É natural que sintamos algumas dificuldades na realização deste exercício. É difícil, muitas vezes, identificar as necessidades que efetivamente estão por detrás de cada escolha. Mas elas estão lá e a cada uma correspondem valores importantes (dinheiro, aprovação, evitar punições, evitar a culpa, evitar a vergonha…). O que é mais importante para si? Um dos exemplos que Marshall Rosenberg dá, ao fazer este exercício, é o de um item da sua lista: Levar as crianças de carro à escola (que ele sentia como uma obrigação). Quando examinou o motivo por detrás daquela tarefa apreciou os benefícios que os filhos tinham em frequentar aquela escola mais longínqua do que a escola do bairro que não estava em harmonia com os seus valores educacionais. Esta consciencialização permitiu-lhe continuar a levar as crianças com uma energia bem diferente.

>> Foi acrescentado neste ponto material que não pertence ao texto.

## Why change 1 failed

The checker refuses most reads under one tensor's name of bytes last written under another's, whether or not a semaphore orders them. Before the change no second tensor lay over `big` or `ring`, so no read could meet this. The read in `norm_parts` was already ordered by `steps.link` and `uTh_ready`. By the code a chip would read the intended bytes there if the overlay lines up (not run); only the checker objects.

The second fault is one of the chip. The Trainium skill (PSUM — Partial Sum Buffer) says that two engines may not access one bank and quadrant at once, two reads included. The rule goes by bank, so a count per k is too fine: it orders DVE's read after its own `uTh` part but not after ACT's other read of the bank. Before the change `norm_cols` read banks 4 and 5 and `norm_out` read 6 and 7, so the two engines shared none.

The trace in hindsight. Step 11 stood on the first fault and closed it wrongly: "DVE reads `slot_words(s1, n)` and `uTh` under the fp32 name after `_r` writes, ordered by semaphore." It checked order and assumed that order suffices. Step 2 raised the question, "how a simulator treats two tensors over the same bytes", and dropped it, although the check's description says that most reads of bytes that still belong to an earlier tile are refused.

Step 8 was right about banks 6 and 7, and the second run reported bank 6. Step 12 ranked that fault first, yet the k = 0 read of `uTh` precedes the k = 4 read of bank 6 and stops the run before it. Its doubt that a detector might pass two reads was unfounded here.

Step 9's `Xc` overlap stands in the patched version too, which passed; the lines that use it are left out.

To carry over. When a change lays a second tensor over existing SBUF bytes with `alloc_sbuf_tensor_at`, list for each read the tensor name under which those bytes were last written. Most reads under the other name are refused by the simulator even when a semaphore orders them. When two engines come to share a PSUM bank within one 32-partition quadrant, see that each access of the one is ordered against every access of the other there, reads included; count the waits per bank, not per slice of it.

Substituir uma linguagem que nega a possibilidade de escolha, por uma em que tomamos consciência dos verdadeiros valores que estão por detrás de cada escolha, é substituir a renúncia à vida em nós mesmos, substituir uma mentalidade robô que nos separa da nossa própria existência, pela integração plena na vida que há em nós, nos outros e em tudo o que nos rodeia.

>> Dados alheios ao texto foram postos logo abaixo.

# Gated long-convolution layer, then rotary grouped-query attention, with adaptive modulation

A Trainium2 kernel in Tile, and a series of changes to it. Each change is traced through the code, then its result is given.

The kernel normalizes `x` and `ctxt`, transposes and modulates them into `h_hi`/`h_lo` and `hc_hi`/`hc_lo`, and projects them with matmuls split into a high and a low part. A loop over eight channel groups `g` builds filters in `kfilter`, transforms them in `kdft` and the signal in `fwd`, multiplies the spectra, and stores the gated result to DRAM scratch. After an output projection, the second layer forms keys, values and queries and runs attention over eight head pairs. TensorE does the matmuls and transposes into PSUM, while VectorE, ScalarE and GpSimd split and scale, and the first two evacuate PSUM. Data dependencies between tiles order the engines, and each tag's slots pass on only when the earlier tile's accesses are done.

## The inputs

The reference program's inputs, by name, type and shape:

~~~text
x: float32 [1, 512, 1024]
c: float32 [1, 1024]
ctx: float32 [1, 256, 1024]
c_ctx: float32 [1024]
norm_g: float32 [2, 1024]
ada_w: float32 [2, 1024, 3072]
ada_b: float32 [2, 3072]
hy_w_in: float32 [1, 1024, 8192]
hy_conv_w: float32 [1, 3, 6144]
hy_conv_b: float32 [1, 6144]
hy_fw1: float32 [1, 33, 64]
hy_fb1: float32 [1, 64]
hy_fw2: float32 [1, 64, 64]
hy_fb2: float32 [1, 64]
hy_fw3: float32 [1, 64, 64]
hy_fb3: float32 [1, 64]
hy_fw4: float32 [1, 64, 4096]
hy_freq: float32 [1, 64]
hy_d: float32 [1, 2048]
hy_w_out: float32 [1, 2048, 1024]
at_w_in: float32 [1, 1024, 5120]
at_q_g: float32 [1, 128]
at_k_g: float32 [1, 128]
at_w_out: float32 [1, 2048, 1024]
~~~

"Fazemos aquilo que queremos"



sábado, 12 de janeiro de 2013

Receber com empatia



“Ouvir somente com os ouvidos é uma coisa. Ouvir com o intelecto é outra. Mas ouvir com a alma não se limita a um único sentido – o ouvido ou a mente, por exemplo. Portanto, ele exige o esvaziamento de todos os sentidos. E, quando os sentidos estão vazios, então todo o ser escuta. Então ocorre uma compreensão direta do que está ali mesmo diante de você que não pode nunca ser ouvida com os ouvidos ou compreendida com a mente.”
 Chuang Tzu

A. Goldworthy (imagem tirada daqui)

Esvaziar-nos para recebermos o outro na sua plenitude. Esta presença inteira para o outro, a capacidade de dar atenção a alguém que sofre, é muito rara e difícil. Simone Weil dizia que é um milagre.
Quando alguém nos procura para desabafar, falar das suas aflições, a nossa tendência é, em geral, de dar conselhos ou encorajamento e explicar a nossa própria posição ou sentimento. Em vez de concentrarmos plenamente a nossa atenção na mensagem da outra pessoa, preocupamo-nos em encontrar um conselho que a anime, ou uma palavra de alento.
Como nos diz Marshall Rosenberg “acreditar que temos de “consertar” situações e fazer os outros sentirem-se melhor impede que estejamos presentes.”
Quando tentamos compreender intelectualmente o outro, quando escutamos as palavras de alguém tentando relacioná-las com as nossas teorias, estamos a olhar para as pessoas, mas não estamos com elas.
O alicerce da empatia é a presença. Presença é algo distinto de compreensão mental ou de solidariedade. E este é o aspecto fundamental: Embora possamos, ocasionalmente, escolher solidarizar-nos com os outros ao sentir o que sentem, há que ter consciência de que no momento em que estamos a oferecer a nossa solidariedade, não estamos a oferecer a nossa empatia. 
Eis alguns obstáculos à conexão em empatia:
- Aconselhar: “Acho que deverias…”; “porque é que não fizeste assim…”
- Educar: “Isso pode ser uma experiência muito positiva, se tu apenas…”
- Consolar: “Não foi culpa tua, fizeste o melhor que pudeste…”
- Contar uma história: “Isso lembra-me uma ocasião…”
- Explicar-se: “Eu teria telefonado, mas…”
“Não faça nada, só fique sentado” é um ditado budista que pode orientar-nos no aperfeiçoamento da qualidade de presença e escuta do outro: Esvaziar a nossa mente e escutar com a totalidade do nosso ser. 
Como nos diz Thich Nhat Hanh: “O presente, mais precioso, que podemos oferecer, àqueles que amamos, é a nossa energia de compreensão e amor. Aquilo que os outros mais precisam é da nossa compreensão, amor e olhar profundo – não como ideias, mas enquanto realidade viva.”